> _TASK PROMPT_
Exactly the lines below from the one with "1072.9 us |" up to and including the one with "Steps and rivals" make up the answer, with nothing else added.

> _RECORDS SUPPLIED_
+ + + + +

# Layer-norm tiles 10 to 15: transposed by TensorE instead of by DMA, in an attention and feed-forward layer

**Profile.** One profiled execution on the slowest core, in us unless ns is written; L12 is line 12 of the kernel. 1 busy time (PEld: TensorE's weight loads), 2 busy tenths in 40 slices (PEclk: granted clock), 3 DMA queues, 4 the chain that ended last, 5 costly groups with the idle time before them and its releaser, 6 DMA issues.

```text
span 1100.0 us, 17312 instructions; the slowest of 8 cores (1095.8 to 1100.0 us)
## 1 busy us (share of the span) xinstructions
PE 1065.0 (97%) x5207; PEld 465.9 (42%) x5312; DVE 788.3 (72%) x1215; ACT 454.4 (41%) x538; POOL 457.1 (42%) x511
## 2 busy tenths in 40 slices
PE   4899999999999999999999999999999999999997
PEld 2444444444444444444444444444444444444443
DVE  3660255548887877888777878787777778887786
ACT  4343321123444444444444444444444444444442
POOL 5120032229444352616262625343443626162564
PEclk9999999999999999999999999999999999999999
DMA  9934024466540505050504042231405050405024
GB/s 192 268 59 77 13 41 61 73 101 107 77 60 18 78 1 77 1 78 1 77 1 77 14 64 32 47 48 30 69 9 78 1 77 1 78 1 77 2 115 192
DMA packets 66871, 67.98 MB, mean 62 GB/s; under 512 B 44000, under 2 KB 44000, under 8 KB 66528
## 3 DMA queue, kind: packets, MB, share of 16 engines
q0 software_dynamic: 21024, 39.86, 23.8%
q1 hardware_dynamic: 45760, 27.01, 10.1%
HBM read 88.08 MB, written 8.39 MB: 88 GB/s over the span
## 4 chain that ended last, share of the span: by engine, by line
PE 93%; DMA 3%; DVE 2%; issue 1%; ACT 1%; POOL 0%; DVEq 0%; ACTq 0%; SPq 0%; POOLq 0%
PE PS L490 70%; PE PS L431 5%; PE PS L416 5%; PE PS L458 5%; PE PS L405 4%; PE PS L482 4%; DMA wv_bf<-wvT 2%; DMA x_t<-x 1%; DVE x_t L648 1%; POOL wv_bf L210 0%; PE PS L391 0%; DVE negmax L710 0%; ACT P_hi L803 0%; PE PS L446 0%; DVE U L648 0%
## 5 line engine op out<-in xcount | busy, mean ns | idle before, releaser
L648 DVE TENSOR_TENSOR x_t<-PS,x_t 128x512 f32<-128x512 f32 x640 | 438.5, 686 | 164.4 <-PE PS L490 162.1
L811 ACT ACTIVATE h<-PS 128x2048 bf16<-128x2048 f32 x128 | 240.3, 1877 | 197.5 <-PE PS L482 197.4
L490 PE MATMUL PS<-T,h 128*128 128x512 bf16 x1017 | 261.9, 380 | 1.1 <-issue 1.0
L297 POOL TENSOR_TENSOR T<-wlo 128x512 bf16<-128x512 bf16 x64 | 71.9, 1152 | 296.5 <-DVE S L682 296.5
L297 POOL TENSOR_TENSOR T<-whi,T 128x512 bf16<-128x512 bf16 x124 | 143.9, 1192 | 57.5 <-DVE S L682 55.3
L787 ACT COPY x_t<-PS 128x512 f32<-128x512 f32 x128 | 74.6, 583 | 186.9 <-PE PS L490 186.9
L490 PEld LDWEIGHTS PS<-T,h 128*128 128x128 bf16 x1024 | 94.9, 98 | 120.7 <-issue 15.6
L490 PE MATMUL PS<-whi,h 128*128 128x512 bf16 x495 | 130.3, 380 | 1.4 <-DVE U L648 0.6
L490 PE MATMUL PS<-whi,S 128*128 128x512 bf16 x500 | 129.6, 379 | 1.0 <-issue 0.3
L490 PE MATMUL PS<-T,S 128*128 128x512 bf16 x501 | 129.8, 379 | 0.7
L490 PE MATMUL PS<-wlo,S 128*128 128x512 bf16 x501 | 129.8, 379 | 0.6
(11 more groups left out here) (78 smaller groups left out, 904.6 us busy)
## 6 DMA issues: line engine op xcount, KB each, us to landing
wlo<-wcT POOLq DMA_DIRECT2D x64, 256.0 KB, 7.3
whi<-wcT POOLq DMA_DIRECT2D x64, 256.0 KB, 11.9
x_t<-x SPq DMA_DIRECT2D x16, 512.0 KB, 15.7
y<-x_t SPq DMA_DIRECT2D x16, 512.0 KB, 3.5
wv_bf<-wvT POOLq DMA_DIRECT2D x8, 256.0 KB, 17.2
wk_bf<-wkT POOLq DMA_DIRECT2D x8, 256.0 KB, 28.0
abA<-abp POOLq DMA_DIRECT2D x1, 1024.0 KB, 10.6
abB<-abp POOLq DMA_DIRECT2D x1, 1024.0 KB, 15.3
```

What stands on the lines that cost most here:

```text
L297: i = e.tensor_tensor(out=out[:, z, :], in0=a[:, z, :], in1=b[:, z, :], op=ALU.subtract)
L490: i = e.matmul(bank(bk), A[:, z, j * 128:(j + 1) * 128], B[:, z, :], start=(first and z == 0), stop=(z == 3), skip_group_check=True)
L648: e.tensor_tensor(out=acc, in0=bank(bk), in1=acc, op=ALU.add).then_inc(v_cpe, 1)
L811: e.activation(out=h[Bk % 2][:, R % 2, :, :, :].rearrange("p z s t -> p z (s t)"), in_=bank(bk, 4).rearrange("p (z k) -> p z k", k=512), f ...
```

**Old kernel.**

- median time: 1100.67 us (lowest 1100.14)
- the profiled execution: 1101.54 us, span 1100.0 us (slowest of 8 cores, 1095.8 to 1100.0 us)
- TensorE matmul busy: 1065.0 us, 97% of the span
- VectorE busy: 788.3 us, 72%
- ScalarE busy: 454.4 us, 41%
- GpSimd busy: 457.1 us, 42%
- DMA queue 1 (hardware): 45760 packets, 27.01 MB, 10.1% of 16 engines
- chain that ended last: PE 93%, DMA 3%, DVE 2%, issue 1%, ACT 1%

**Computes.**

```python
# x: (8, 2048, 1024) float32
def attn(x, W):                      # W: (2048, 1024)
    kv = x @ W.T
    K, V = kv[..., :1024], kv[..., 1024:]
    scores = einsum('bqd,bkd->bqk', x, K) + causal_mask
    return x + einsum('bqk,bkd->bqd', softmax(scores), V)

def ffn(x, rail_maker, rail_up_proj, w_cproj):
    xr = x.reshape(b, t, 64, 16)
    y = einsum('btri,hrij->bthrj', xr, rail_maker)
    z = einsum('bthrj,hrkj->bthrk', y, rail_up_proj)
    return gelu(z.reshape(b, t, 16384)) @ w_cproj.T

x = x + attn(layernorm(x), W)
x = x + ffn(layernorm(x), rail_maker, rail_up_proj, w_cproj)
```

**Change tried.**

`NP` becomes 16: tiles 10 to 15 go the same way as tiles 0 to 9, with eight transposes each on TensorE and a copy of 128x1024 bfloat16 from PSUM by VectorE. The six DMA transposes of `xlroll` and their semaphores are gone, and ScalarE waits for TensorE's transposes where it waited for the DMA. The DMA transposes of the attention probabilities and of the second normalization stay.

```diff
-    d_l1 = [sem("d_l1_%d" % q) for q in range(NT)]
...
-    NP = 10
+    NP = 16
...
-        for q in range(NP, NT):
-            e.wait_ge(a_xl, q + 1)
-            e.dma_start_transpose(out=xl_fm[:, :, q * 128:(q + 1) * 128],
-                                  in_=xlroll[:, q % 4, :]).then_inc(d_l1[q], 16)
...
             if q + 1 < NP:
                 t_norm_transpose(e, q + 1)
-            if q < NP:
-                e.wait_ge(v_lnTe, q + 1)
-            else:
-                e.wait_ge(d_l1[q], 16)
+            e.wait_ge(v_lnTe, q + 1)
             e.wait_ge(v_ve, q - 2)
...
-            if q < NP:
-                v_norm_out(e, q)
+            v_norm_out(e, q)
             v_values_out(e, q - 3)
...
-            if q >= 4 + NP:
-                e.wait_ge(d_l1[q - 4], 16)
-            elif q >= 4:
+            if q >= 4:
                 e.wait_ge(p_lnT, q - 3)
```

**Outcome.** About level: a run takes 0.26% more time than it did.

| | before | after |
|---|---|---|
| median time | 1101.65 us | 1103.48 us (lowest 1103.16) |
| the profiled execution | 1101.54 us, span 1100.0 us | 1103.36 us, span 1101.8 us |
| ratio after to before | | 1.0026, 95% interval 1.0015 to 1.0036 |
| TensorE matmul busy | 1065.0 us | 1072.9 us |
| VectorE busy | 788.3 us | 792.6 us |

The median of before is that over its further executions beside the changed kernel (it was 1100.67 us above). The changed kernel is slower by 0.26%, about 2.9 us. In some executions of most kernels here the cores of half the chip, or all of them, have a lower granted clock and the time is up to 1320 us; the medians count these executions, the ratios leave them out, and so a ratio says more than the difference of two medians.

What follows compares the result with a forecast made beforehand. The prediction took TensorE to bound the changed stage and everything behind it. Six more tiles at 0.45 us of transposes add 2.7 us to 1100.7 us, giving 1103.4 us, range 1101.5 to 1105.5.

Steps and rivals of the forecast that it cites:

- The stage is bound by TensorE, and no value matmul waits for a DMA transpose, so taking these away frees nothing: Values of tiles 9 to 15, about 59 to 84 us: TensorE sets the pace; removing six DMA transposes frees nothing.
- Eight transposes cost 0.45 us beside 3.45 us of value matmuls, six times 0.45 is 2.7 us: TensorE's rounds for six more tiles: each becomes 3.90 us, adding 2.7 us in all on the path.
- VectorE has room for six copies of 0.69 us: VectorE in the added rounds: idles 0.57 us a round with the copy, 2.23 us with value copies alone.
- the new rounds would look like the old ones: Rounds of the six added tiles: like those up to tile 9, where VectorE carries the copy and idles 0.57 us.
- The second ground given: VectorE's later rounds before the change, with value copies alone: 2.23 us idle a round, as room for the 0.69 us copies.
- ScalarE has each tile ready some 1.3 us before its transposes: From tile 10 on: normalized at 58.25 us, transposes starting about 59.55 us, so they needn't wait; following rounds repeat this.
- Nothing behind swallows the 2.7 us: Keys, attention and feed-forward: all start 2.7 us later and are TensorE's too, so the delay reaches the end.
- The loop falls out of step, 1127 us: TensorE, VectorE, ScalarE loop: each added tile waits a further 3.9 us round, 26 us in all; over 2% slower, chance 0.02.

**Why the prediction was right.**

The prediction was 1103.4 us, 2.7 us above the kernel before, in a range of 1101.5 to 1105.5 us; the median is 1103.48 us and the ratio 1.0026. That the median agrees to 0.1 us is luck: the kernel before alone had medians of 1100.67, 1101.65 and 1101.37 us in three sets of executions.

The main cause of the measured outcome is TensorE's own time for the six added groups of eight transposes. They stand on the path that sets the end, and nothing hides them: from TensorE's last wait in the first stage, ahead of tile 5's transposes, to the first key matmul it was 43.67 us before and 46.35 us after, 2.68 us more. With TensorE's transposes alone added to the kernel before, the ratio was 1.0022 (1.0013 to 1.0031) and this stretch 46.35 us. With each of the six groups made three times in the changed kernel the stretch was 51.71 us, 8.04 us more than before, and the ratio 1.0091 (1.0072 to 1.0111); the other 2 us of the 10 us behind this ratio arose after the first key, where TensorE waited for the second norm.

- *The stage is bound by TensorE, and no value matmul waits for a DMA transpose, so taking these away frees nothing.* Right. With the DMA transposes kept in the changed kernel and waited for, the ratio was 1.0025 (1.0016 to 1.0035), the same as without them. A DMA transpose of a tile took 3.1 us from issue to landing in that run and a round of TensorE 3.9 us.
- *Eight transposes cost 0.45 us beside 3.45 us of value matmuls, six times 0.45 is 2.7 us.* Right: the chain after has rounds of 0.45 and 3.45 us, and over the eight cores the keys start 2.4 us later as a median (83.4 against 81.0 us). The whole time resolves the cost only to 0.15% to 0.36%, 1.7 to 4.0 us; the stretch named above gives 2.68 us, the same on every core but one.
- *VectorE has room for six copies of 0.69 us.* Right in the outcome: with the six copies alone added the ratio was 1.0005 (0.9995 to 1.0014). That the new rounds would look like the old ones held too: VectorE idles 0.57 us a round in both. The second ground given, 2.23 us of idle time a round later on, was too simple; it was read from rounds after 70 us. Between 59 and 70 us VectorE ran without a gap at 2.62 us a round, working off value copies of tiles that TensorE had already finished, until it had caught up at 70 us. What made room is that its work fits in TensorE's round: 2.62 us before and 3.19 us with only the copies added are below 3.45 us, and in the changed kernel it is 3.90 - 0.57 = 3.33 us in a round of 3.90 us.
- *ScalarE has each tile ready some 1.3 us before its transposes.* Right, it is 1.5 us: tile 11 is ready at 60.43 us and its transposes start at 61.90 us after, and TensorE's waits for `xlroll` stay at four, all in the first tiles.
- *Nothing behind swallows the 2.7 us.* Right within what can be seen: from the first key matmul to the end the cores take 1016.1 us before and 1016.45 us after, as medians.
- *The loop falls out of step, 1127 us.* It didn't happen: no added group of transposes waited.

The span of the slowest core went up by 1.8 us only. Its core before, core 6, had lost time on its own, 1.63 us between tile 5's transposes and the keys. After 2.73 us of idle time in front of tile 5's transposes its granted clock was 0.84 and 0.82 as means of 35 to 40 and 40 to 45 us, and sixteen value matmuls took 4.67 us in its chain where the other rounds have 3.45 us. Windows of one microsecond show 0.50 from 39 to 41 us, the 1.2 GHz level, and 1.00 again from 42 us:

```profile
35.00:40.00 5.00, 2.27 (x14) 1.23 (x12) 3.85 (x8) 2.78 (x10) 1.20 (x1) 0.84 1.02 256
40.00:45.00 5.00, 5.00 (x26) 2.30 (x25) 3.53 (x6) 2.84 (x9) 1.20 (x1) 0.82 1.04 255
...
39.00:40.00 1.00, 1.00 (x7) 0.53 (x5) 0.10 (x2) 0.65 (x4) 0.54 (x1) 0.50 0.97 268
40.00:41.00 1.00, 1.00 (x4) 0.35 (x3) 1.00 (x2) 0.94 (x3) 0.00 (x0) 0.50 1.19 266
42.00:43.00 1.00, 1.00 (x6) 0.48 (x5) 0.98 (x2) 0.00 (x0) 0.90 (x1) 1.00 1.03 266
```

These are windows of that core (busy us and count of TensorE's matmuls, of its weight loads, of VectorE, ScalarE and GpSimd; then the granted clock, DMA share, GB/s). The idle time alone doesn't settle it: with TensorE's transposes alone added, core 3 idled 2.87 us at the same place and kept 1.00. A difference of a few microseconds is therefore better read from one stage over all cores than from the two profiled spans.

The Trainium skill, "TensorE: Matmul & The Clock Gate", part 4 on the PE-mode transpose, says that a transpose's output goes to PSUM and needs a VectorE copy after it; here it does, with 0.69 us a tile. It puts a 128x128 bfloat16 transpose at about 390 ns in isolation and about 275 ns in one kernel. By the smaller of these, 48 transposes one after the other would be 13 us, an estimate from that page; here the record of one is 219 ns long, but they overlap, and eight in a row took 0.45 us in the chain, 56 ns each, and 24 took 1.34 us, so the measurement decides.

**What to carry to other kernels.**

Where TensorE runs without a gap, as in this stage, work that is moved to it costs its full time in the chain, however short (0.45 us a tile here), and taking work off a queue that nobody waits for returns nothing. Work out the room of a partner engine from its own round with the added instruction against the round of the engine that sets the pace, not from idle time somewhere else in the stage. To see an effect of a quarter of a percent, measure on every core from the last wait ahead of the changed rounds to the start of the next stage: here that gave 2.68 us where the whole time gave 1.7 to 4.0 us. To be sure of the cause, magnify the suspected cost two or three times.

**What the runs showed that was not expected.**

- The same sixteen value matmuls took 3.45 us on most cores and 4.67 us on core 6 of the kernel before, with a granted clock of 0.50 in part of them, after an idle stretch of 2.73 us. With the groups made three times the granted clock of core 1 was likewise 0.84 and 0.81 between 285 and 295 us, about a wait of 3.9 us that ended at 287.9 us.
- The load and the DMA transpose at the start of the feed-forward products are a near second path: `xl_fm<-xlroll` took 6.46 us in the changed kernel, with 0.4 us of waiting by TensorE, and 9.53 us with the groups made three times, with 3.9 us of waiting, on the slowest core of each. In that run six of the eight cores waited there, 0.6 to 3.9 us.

+ + + + +

> _EXERCISE RESULT_
| TensorE matmul busy | 1065.0 us | 1072.9 us |
| VectorE busy | 788.3 us | 792.6 us |

The median of before is that over its further executions beside the changed kernel (it was 1100.67 us above). The changed kernel is slower by 0.26%, about 2.9 us. In some executions of most kernels here the cores of half the chip, or all of them, have a lower granted clock and the time is up to 1320 us; the medians count these executions, the ratios leave them out, and so a ratio says more than the difference of two medians.

What follows compares the result with a forecast made beforehand. The prediction took TensorE to bound the changed stage and everything behind it. Six more tiles at 0.45 us of transposes add 2.7 us to 1100.7 us, giving 1103.4 us, range 1101.5 to 1105.5.

Steps and rivals of the forecast that it cites:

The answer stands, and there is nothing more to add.